近年は、ストーカー被害を明かす声優も増えてきた(イメージ)
「声優って仕事はある一定のランク以上になった場合、個人でどうにかなる仕事じゃないんです。みなさんおっしゃいますが、ひたすら仕事を待つこと、が仕事です。私は仕事がないことに疲れちゃったんですね」
昔、ある企画で往年の大スターとお話させていただく機会があり、その時に昔の映画の話になった。彼曰く「姫女優は姫しかできないと消えるんだ。姫は毎年いくらでも若くてかわいい子が入ってくるから。だから仕事がなくなるとだいたい悪女を演じて脱皮しようとする。演技が伴わなければ脱いで大人の女優になろうとする。どっちにしろ、姫は“脱ぐ”運命(さだめ)。ただし吉永小百合は別、あそこまで突き抜けたら姫のまま生きていける」といつもの調子で解説された。例えはともかく年齢を重ねるとてっぺんクラスの姫でない限り、赤ちゃんからおばあちゃん、動物や妖怪、モンスターなどの人でないキャラクターまでなんでもこなせる声優でないと演じる仕事を続けるのは難しいのだろう。
「ある程度の年齢、ランクになったら指名が来ないと厳しいです。オーディションも限られてきます。アニメはとくにそうです。事務所からも扱いが難しい立場になります。そうなったら大半は事務所を移りますが、そのまま廃業する声優もいます。

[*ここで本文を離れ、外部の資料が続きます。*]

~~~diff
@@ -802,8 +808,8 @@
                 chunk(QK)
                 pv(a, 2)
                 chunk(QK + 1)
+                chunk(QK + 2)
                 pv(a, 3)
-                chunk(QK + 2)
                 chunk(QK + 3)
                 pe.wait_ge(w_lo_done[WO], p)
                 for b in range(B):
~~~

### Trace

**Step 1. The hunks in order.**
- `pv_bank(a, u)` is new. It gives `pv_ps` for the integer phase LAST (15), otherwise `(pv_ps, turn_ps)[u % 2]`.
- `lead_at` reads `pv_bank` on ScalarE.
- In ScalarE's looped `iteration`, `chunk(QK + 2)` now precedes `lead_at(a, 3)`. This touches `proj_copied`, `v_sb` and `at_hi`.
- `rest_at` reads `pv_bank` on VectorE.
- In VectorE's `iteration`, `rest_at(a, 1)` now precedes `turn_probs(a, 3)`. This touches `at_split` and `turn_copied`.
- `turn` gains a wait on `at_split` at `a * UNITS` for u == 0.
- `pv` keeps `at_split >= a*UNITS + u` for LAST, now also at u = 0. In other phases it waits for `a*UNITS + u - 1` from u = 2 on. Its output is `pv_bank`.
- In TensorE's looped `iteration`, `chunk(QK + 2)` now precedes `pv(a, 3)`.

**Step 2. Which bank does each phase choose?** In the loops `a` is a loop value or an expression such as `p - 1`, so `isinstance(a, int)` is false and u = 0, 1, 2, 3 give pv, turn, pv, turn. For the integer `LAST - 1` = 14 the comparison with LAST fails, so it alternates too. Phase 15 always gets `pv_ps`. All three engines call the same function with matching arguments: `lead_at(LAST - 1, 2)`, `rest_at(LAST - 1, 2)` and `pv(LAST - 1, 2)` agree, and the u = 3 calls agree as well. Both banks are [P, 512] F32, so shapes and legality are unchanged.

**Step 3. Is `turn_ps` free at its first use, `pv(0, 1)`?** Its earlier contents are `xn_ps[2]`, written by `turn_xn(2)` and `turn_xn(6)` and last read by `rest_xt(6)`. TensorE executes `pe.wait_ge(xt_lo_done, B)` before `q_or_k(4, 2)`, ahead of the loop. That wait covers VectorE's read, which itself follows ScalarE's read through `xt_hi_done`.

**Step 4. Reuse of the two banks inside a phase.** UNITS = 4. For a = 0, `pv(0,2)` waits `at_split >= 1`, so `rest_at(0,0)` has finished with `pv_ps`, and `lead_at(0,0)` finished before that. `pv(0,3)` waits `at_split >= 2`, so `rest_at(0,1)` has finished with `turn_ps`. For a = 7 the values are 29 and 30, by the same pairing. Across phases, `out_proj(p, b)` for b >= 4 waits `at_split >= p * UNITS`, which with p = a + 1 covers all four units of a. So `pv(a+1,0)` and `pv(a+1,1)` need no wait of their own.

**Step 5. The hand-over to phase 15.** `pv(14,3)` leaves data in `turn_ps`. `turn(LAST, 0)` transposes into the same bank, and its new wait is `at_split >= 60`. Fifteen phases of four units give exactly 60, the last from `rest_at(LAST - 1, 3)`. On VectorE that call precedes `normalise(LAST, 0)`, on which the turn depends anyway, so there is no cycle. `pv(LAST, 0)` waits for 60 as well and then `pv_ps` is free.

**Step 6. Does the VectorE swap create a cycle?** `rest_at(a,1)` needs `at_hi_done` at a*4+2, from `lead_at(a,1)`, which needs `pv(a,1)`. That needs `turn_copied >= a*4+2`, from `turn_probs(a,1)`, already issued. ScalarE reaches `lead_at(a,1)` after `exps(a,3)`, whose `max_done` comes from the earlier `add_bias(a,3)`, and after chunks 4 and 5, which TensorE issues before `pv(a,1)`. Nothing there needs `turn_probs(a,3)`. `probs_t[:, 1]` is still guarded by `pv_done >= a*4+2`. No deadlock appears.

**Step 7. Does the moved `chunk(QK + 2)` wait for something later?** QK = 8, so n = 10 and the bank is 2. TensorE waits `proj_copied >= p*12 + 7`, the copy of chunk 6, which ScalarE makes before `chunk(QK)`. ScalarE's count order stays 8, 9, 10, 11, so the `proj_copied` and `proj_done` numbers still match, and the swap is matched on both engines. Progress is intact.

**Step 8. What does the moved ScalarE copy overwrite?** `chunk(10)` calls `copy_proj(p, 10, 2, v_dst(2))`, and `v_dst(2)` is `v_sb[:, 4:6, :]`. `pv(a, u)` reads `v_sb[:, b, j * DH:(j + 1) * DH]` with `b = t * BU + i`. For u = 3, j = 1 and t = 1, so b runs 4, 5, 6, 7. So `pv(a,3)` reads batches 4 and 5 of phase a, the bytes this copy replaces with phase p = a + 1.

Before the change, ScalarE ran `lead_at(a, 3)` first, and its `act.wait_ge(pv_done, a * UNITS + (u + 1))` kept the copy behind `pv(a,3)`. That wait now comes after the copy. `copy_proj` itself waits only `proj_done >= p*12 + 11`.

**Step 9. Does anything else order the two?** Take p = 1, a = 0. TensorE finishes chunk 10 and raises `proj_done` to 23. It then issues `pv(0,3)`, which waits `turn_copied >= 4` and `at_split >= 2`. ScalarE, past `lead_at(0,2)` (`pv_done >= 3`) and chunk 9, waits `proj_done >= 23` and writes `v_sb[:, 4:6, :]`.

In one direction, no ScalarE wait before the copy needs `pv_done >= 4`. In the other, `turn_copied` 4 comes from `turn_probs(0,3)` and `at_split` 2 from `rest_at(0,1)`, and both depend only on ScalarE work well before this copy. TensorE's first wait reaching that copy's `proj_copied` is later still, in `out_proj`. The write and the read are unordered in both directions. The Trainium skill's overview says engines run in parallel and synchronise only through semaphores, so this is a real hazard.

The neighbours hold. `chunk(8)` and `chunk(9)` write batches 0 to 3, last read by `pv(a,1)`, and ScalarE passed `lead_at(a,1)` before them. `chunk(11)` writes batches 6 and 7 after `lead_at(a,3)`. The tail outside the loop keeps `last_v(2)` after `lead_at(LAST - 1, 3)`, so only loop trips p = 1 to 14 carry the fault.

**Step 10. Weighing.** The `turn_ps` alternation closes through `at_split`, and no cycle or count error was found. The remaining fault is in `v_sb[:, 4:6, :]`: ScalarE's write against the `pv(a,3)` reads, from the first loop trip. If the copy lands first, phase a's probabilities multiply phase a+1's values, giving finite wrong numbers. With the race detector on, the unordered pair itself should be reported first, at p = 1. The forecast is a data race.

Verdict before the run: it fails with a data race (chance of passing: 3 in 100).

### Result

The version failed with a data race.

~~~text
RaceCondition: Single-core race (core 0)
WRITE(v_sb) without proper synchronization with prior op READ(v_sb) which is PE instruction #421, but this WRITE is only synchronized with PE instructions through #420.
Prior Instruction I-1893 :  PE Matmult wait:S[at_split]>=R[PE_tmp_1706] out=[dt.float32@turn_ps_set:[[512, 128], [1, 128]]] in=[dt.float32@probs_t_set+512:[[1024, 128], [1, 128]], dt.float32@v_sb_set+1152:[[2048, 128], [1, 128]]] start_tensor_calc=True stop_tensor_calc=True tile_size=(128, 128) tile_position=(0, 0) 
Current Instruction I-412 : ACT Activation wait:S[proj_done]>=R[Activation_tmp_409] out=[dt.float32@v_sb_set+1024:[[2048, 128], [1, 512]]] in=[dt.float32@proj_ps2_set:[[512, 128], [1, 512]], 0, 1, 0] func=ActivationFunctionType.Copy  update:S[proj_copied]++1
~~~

私は廃業を選びました」
私は声優版「紀元2000年のカタストロフ」と勝手に呼んでいるのだが、1995年からの5年間にブレイクした女性声優、とくにゲームをメインの仕事にしていた女性声優の多くが、2000年を過ぎたあたりからフェードアウトしていくという大変動を間近に見た。その中で誰ひとり、実力不足の声優はいない。では売れ続ける人とそうでない人の違いを問われると、私もわからなくなる。紙一重としか言いようがないが、花子さんもこれまでの仕事が示すように実力もその魅力も確かなものだ。それでも仕事である限り出演の声がかからなければ行き詰まる。本当に「芸」とは残酷な世界だ。花子さんもその一人だった。

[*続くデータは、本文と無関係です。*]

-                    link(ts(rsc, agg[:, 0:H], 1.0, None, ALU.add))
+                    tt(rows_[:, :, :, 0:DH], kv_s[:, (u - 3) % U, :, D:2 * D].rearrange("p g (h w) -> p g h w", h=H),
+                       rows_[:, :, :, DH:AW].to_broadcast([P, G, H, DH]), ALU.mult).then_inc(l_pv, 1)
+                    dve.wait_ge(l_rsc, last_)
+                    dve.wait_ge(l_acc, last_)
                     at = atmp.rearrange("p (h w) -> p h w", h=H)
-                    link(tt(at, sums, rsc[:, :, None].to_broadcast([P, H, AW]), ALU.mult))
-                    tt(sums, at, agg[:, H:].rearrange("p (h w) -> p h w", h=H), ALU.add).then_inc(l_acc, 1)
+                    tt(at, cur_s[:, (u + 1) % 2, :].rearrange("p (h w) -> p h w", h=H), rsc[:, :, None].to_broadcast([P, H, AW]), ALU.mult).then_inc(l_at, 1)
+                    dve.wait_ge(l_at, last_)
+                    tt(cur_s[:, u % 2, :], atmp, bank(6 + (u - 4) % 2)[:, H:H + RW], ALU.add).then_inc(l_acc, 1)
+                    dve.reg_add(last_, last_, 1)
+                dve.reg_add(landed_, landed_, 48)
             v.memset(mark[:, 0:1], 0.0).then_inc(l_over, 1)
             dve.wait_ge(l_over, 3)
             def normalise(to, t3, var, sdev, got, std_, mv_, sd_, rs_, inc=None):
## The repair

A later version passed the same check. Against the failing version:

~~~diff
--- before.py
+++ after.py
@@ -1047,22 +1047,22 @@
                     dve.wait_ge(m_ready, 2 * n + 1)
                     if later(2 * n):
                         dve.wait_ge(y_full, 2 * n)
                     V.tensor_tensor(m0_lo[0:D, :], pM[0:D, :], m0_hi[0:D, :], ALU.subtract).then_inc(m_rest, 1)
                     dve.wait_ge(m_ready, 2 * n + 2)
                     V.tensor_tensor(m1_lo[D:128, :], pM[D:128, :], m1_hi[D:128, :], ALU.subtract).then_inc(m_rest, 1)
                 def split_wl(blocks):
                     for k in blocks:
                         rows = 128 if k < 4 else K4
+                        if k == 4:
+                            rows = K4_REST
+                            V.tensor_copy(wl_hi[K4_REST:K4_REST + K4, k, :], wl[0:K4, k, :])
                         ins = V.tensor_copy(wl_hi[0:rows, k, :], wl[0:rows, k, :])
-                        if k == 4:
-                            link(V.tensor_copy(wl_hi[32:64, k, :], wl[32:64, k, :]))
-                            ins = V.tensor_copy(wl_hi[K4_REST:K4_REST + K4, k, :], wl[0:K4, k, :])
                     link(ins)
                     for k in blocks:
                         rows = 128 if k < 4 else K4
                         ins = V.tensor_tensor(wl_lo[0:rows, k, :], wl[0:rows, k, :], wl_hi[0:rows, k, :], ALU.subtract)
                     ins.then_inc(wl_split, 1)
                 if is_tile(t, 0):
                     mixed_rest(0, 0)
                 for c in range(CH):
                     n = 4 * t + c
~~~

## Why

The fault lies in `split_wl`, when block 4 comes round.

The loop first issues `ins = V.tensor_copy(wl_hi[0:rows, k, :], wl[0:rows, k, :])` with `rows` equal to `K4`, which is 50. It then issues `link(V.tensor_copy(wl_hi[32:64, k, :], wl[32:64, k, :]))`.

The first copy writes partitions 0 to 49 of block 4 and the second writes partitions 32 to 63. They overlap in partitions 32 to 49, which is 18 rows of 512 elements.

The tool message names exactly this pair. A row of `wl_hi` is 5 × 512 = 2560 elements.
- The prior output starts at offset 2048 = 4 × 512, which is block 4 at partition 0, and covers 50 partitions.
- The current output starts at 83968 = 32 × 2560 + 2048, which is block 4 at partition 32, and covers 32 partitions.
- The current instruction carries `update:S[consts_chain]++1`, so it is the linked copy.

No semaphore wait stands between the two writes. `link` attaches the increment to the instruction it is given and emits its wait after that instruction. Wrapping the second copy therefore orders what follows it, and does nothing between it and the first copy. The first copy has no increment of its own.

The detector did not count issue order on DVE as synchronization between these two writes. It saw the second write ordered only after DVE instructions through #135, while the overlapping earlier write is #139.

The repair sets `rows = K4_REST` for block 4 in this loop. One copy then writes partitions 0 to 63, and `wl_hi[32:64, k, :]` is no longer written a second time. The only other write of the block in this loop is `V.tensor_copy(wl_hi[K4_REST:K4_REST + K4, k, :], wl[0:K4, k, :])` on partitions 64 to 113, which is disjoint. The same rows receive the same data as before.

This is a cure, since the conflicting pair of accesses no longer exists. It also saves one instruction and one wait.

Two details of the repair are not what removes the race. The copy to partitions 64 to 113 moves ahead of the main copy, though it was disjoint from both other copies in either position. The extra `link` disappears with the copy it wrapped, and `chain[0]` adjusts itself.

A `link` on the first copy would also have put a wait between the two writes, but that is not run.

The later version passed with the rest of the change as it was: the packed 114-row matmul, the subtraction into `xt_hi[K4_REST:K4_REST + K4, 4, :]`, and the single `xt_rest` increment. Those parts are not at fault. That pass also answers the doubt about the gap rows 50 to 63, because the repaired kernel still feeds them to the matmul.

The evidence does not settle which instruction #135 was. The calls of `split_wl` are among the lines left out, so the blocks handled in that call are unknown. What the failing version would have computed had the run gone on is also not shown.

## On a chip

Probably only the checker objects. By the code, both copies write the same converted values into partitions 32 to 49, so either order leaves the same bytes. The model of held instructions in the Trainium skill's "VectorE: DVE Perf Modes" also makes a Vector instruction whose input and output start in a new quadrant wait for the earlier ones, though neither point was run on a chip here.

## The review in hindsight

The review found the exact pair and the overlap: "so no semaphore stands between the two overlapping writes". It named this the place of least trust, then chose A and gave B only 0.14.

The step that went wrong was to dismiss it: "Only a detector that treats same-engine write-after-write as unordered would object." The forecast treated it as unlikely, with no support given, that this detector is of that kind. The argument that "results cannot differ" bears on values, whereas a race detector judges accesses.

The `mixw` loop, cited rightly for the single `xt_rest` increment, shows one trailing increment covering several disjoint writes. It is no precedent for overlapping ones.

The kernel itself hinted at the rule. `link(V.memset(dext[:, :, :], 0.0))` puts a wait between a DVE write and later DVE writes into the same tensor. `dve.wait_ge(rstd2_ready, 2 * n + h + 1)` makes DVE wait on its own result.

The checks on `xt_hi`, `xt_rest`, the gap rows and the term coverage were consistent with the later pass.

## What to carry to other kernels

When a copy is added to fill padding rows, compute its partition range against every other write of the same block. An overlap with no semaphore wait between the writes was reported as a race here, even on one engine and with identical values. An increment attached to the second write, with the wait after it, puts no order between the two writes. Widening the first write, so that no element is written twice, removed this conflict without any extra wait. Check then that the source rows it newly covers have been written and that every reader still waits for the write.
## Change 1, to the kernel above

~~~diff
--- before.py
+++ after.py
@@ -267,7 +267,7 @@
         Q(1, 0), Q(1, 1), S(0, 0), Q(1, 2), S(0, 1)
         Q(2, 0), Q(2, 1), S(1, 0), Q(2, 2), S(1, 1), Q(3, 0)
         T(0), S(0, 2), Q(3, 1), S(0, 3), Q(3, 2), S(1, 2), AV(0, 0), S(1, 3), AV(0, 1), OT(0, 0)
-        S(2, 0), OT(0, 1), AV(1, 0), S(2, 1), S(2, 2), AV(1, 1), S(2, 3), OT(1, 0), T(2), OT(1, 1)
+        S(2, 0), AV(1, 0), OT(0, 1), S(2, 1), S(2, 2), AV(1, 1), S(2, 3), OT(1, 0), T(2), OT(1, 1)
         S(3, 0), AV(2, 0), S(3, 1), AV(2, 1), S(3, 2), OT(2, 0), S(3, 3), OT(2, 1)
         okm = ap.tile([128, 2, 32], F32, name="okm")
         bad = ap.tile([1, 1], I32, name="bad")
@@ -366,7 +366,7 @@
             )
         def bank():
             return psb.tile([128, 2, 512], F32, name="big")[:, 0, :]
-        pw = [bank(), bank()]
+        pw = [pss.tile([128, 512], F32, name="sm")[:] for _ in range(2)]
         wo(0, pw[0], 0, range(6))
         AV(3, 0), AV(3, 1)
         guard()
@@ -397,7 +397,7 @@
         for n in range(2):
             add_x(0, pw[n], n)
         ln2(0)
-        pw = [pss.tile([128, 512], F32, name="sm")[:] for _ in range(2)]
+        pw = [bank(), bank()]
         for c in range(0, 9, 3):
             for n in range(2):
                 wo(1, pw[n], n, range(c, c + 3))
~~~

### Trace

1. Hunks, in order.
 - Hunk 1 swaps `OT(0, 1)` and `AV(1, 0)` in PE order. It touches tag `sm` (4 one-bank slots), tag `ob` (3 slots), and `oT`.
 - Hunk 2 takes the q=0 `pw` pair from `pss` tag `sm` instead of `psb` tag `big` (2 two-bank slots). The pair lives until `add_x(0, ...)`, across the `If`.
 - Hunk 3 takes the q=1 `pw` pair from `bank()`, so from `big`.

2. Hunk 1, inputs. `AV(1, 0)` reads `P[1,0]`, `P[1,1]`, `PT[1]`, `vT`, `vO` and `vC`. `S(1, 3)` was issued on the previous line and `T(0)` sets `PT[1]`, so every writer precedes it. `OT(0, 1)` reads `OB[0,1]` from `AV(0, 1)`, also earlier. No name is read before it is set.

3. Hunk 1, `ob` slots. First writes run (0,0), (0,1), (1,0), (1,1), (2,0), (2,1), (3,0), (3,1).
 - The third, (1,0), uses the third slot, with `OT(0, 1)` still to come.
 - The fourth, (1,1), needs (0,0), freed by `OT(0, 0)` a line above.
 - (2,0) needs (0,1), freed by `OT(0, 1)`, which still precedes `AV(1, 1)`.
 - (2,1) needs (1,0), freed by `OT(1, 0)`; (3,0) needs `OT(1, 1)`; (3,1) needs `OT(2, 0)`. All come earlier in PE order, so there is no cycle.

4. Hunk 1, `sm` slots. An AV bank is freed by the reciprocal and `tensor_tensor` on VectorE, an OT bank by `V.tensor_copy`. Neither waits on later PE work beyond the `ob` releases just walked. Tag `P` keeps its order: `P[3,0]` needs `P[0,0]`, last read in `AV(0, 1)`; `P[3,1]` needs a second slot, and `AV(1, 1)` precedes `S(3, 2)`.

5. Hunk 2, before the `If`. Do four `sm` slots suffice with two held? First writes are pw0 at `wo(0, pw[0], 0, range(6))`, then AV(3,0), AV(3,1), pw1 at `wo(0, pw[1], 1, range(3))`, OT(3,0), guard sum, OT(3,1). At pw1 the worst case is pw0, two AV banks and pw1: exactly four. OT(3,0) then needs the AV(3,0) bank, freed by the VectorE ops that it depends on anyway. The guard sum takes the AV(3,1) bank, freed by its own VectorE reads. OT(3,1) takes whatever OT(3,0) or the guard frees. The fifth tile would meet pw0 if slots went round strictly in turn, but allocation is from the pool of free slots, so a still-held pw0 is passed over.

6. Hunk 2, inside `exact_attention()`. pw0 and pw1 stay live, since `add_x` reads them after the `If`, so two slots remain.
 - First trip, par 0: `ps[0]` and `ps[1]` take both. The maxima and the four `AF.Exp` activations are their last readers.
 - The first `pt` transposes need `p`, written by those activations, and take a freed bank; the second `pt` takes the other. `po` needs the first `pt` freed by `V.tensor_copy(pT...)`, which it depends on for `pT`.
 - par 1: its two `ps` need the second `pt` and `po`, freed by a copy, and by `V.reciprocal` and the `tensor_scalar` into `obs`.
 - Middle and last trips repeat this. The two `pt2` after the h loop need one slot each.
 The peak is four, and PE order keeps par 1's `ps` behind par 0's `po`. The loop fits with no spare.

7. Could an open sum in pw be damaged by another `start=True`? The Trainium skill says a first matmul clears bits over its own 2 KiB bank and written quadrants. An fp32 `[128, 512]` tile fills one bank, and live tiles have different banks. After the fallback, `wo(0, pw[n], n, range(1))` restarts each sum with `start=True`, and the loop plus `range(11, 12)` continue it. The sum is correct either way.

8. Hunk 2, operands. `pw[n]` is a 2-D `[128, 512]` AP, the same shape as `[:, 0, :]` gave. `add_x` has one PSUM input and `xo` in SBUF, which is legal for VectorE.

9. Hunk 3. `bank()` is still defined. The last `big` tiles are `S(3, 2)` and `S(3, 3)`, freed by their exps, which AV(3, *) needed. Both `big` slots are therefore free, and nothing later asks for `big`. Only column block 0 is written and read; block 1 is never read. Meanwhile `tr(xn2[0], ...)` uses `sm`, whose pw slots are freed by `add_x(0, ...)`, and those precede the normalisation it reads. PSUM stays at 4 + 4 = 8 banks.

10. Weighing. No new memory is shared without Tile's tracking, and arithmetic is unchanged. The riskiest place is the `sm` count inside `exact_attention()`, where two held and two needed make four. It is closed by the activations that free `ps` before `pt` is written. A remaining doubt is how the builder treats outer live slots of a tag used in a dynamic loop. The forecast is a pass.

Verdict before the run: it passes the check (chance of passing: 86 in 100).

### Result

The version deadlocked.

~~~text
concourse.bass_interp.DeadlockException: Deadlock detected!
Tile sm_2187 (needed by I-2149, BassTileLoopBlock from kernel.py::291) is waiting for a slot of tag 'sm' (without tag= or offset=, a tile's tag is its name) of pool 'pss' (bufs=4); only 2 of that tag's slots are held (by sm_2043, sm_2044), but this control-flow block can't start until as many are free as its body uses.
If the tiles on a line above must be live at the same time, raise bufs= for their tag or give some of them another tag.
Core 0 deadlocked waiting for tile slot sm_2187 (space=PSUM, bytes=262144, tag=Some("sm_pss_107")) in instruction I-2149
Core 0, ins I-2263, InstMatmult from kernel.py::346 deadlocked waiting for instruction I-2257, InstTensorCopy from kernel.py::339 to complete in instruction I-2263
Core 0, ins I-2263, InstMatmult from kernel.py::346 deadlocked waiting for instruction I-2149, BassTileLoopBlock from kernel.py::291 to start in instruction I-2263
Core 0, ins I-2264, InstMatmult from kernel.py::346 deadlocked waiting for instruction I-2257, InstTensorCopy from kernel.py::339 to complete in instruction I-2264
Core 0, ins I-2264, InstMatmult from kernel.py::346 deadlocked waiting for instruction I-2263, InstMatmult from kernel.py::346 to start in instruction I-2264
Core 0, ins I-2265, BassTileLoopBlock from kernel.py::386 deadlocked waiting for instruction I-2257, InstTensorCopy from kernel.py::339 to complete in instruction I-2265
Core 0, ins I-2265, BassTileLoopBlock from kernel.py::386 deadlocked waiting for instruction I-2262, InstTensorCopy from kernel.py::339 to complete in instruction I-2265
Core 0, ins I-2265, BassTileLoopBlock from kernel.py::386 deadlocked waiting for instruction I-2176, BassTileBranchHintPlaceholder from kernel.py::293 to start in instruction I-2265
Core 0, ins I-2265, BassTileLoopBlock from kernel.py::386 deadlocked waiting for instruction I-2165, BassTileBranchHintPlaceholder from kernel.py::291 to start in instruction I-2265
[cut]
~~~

「あと、ストーカーにも悩まされました。これも辛かった。私のころは有名声優だろうが人気声優だろうが基本的には一人で現場に行きます。電車に揺られて、スタジオ入って、家に帰るも全部一人。だから熱烈なファンの方にしてみたら、つきまとうどころか誘って来たり、好き勝手できる時代だったんです。一般のファンの方だけでなく、申し訳ない話ですが、ゲーム会社の人や出版社の人でも執拗につきまとう人はいました。私のどこがいいのやら…」
いまなら大変な話だが、20年以上前は世の中全体が、ストーカーという犯罪に対する認識が薄かった。1999年に桶川ストーカー殺人事件が起きて、2000年にストーカー規制法が成立。しかし法律は現実への対応になかなか追いつかず、その後も複数の悲惨な事件が起きた。とくに、芸能の仕事をしていると警察に相談してもなかなか真面目に取り合ってもらえない状態が長く続いた。2016年に芸能活動をする女子大学生が被害に遭った小金井ストーカー殺人未遂事件が起きてようやく、芸能の仕事をする人たちのストーカー被害の深刻さに世の中が目を向けるようになった。
声優にもストーカー被害の事例は多い。実際、私はストーカーの恐怖から休業した人気声優を知っているし、10年前には実際に被害を訴えて刑事での取り締まりを求めた声優もいる。後者は2010年前後だったため、法律の整備もすすみ社会の理解が及び始めた時代だから可能だったのであって、20年以上前の声優業界はどんな対策をすればよいのかの知識もなく、ストーカーの恐怖が過ぎ去るのをじっと待つだけだった。
また、ストーカー被害の深刻さは、当事者以外にはなかなか広まらなかった。そのため、被害者の話を聞いても何が深刻な被害なのか警察も世間も、被害者を支える周囲の人たちもよく理解できない状態が長く続いた。規制法成立以前では、なおさらである。そんな1990年代のカオスに、花子さんも巻き込まれた。仕事が減ったこと以上に、ストーカー行為が花子さんを蝕んだ。